Can you find the 40 British railway station names hidden in our puzzle?
Posted by ChrisB at 18:19, 31st January 2026
 
From the BBC

Can you spot the 40 railway stations from the cryptic clues in the picture above and get one over on Darragh Ennis from The Chase?

The brainteaser was dreamt up by Alzheimer's Research UK to encourage people to keep their minds active during free time or on their daily commute.

Quiz master Ennis, known on the TV show as "The Menace", saw his dad pass away in 2024 after spending his later years living with dementia.

The scientist, who studied and lives in Oxford, is hoping the puzzle can help people keep their brains "sharp" but admitted he had so far only found 32 of the 40 hidden stations from across England and Wales.

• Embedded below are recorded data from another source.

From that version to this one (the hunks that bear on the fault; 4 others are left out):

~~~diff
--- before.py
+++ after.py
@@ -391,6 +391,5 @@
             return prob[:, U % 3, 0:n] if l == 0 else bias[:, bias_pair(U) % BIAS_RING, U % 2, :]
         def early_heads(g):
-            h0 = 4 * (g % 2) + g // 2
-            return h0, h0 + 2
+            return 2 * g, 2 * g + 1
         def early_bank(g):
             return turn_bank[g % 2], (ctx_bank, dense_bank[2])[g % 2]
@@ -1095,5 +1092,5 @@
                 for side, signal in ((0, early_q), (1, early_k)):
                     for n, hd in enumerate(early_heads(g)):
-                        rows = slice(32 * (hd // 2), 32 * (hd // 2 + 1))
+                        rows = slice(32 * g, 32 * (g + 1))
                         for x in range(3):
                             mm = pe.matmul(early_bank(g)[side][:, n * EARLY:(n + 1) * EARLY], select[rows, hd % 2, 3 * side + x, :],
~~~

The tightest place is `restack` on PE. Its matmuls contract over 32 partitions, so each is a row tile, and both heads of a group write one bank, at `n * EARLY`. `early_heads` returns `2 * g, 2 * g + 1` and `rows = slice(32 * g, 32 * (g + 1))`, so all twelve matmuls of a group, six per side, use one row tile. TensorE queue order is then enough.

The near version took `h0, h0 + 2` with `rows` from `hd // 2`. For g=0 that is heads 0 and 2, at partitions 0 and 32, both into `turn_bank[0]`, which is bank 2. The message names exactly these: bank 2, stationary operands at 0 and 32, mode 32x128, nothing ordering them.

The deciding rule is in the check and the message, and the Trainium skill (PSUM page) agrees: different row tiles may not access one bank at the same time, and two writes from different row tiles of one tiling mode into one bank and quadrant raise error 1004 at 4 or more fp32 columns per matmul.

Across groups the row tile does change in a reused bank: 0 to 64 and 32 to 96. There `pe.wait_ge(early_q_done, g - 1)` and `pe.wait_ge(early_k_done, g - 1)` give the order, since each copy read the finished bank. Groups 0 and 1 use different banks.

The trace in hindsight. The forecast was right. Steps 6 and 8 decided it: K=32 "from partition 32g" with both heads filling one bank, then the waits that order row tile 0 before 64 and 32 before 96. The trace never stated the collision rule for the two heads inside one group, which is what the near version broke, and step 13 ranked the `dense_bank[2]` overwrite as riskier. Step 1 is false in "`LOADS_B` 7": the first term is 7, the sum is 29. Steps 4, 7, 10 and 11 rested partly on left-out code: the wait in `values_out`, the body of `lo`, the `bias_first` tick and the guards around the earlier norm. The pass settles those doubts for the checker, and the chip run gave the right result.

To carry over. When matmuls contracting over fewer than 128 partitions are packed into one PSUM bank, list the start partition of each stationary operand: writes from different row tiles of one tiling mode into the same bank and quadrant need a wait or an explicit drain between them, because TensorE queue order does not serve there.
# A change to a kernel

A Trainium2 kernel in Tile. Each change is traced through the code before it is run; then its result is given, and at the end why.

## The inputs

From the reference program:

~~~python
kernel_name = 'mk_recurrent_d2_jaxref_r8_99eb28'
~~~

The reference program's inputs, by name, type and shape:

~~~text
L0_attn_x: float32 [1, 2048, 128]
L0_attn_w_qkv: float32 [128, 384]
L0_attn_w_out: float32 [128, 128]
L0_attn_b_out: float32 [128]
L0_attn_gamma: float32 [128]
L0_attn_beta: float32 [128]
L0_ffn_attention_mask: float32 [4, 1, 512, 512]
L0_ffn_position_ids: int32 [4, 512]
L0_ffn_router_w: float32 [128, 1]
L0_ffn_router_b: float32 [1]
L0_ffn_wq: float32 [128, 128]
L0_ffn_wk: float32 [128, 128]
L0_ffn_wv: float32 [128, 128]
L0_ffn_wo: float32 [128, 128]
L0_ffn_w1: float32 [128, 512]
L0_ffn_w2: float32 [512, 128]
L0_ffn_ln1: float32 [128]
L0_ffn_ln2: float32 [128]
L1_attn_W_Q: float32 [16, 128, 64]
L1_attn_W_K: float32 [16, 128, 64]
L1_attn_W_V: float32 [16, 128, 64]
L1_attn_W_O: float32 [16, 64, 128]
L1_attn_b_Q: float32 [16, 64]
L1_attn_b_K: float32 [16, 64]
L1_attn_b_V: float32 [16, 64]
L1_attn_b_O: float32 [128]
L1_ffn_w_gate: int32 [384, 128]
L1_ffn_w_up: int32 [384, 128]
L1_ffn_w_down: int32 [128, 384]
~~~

The campaign is being supported by Great Western Railway (GWR), which has been advertising it at stations including Oxford, Didcot, Newbury and Maidenhead.

Ennis said the brain was "something you have to exercise or else it gets lazy".

"If you don't use different parts of your brain for problem-solving and things like that, the synapses and the circuits don't get strengthened," he added.

He said his dad had experienced "a very gradual, slow decline".

"We started noticing quite a long time ago that his memory was going," Ennis said.

"You would sit in a room with my dad for years and sometimes you would have the same conversation 20 or 30 times.

"While that can be very frustrating, it's at least still a conversation, but for other people it's much more aggressive and they disappear completely."

Alzheimer's is the most common form of dementia, external - a condition often leading to memory loss and challenges with taking on independent tasks.

"Doing a crossword a day is not going to prevent you getting dementia if your genetics are that way or you have some other disease, but it changes the odds a little," Ennis added.

"So for something that's so small that can help keep you sharp in other ways, it's worth a try."

He said the use of technology for that purpose "isn't inherently bad".

"I do four puzzles a day before I get out of bed and they're all done on my phone - it's not the technology that's wrong, it's how we use it."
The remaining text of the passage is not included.